しかしそれだけでは尽くしておりません。もう一方には、動いて働いている神があります。そういう方面を本当によく悟って、それを人間にお教えくださったのがキリストであります。キリストのお言葉に、「わが父は今にいたるまで働き給ふ、我もまた働くなり」(ヨハネ5-17)とあります。

 「労働は神聖なり」と言いますけれども、何ゆえ神聖であるか、この根本がわかって初めて労働の意義がわかるのです。

 神は常に活動してこの大宇宙を動かしておられる。何億万年という間の不断の活動によって、今日の世界が()ったのであり、また今も成りつつある。神の仕事には失敗ということがありません。この天地を不完全から完全へ、暗黒から光明へ、暗愚から賢明に、悪から善へと、徐々に完成させていく。(まこと)に神は偉大な経営者であり、また労働者なのであります。

 では人間の事業はいかなるものであるか。我々はこの神の精神を受けて働くのが本義であります。ゆえに私は事業に定義を下して、「自他の人格を向上させ、相互の幸福を増進し、世界の文化を(えき)し(=役に立つ)、現世に天国を来たす(=実現する)べきもの」としております。

 ただ人はみな違った特徴を持っており、境遇もまた(こと)なっております。私のように宗教や教育の道に働く人間もあれば、諸君のように新聞発行の事業に(たずさ)わるお(かた)もある。いろいろではあるけれども、その目的は一つ、すなわち神の天地経営の一端に参画(さんかく)することであります。

 そういうふうに考えて仕事をしますと、事業というものが実に尊く神聖なものとなり、私どもが生涯かけて従事すべき、非常に光栄あるものとなるのであります。

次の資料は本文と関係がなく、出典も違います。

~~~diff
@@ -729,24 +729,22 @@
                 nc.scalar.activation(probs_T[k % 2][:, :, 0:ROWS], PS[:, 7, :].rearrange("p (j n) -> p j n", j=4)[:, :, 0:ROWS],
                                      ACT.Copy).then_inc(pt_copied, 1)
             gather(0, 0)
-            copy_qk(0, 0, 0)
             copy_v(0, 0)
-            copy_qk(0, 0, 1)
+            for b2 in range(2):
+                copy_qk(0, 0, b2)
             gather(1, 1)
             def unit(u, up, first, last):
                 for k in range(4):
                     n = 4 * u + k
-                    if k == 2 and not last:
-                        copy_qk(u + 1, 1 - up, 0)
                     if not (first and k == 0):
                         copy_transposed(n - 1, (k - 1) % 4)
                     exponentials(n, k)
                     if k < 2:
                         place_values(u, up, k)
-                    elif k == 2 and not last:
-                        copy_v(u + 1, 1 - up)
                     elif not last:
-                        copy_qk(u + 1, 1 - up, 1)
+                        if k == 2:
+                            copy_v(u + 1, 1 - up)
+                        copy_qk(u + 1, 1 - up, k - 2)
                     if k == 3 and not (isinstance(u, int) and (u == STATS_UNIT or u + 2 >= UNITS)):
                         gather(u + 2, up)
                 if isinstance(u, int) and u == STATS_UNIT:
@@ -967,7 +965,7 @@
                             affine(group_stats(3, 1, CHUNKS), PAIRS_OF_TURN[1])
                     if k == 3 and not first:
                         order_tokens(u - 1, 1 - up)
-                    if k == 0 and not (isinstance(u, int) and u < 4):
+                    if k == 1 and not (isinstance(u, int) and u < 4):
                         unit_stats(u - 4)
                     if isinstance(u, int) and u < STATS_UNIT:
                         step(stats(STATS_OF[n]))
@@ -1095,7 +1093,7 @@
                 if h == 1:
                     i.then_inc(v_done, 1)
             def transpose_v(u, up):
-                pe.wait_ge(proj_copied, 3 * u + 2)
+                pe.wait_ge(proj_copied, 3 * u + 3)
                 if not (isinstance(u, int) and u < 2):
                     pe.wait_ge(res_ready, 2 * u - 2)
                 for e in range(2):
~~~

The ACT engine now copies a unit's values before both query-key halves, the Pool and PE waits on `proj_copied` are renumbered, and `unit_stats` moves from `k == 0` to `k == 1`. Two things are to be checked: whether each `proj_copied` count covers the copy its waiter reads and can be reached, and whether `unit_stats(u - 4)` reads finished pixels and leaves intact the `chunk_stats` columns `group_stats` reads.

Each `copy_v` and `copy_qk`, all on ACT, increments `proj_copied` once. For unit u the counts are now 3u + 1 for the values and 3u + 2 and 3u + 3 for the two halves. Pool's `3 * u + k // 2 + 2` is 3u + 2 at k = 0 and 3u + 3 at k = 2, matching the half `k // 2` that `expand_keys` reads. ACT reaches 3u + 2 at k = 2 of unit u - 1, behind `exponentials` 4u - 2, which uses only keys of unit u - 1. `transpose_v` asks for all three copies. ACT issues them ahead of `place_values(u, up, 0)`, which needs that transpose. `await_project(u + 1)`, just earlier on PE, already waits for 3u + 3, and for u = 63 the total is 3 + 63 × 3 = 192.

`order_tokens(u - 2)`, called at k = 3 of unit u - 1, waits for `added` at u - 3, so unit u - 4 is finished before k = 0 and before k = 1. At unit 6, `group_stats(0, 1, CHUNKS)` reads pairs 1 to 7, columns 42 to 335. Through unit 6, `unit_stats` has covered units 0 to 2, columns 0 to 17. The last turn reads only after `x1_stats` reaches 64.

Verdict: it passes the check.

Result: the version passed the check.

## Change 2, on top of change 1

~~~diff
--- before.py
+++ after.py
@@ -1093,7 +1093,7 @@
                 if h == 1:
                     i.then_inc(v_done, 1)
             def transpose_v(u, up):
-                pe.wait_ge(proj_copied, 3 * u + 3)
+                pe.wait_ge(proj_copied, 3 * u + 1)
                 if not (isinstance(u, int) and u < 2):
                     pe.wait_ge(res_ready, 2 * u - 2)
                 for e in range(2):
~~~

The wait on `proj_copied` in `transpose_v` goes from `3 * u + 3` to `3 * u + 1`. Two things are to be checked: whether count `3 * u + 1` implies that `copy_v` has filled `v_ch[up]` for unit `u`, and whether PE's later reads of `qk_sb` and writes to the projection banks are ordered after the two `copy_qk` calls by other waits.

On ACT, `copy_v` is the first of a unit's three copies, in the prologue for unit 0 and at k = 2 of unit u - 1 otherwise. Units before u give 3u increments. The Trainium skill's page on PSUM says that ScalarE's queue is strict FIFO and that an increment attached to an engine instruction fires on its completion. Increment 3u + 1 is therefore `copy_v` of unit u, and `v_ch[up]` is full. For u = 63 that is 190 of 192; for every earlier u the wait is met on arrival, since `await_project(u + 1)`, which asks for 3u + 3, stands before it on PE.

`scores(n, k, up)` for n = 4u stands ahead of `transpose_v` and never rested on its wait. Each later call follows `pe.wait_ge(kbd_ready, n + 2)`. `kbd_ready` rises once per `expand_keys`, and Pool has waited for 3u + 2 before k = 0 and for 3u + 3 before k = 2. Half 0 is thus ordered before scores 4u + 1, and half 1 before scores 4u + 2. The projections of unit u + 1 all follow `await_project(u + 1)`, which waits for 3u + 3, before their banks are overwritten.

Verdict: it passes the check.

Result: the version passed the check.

これを詳しくお話すればよいのですが、それでは後のお話ができなくなりますので、初めの方は概略だけに留めまして、後の方の、皆さんによくわかるお話を進めて参りたいと思います。

 第二 労働の精神

 労働の本義がわかっておれば、「労働の精神」というものは自然に納得できることであります。しかし世間では、事業や労働というものを、今お話ししたような意味には考えておらず、もっと低い意識で働いている人が多いのであります。

「労働の精神」と言えば、世間一般の人は「利益」を第一に挙げます。しかしその考えが果たして健全であるのかどうか、検証してみる必要があります。利益を土台にすることは、人間の所有欲を(もと)とすることで、それがだんだん(こう)じてくると、皆さんのお作りになっている新聞にもよく()っておりますように、利欲のために親子で喧嘩したり、兄弟で争って殺し合いをしたりするなど、いろいろ(みにく)いことが起こって参ります。欧米でもようやくその弊害に気がついて、どうしたらよいかと識者が考えるようになりました。東洋においては、遥か昔に孟子(もうし)という賢人が出て来て、「上下(しょうか)交々(こもごも)に利を(あらそ)えば、国(あや)うし。(・・・・)義を後にして利を先にするを()さば、奪わずんば()かず(=飽くまで奪い合いになる)」(孟子・梁恵王上)と戒めています。

 私どもの会社(=郡是(グンゼ))では男女(ろう)(にゃく)・社会経験の豊富な人・高等教育を受けて来た人・普通教育を受けたのみの人など、さまざまの人が働いておりますが、それらの人に向かって私が説くのは利益問題などではありません。むしろ私欲の念を()て、我欲の心を去って働くべきことを主眼に説いています。

 孟子が言うように、もし人々が(もっぱ)ら私利私欲で働いていると、一家の中でも利を争って、家庭が危うくなり、()いては会社が危うくなります。そうなると経営者も労働者も危うくなり、産業が破壊され、国家も破綻(はたん)してしまうことにもなりかねかせん。そういう経済上の破滅ばかりでなく、各々の人格まで破壊されます。こうなってしまっては、一体どこに幸福がありましょうか。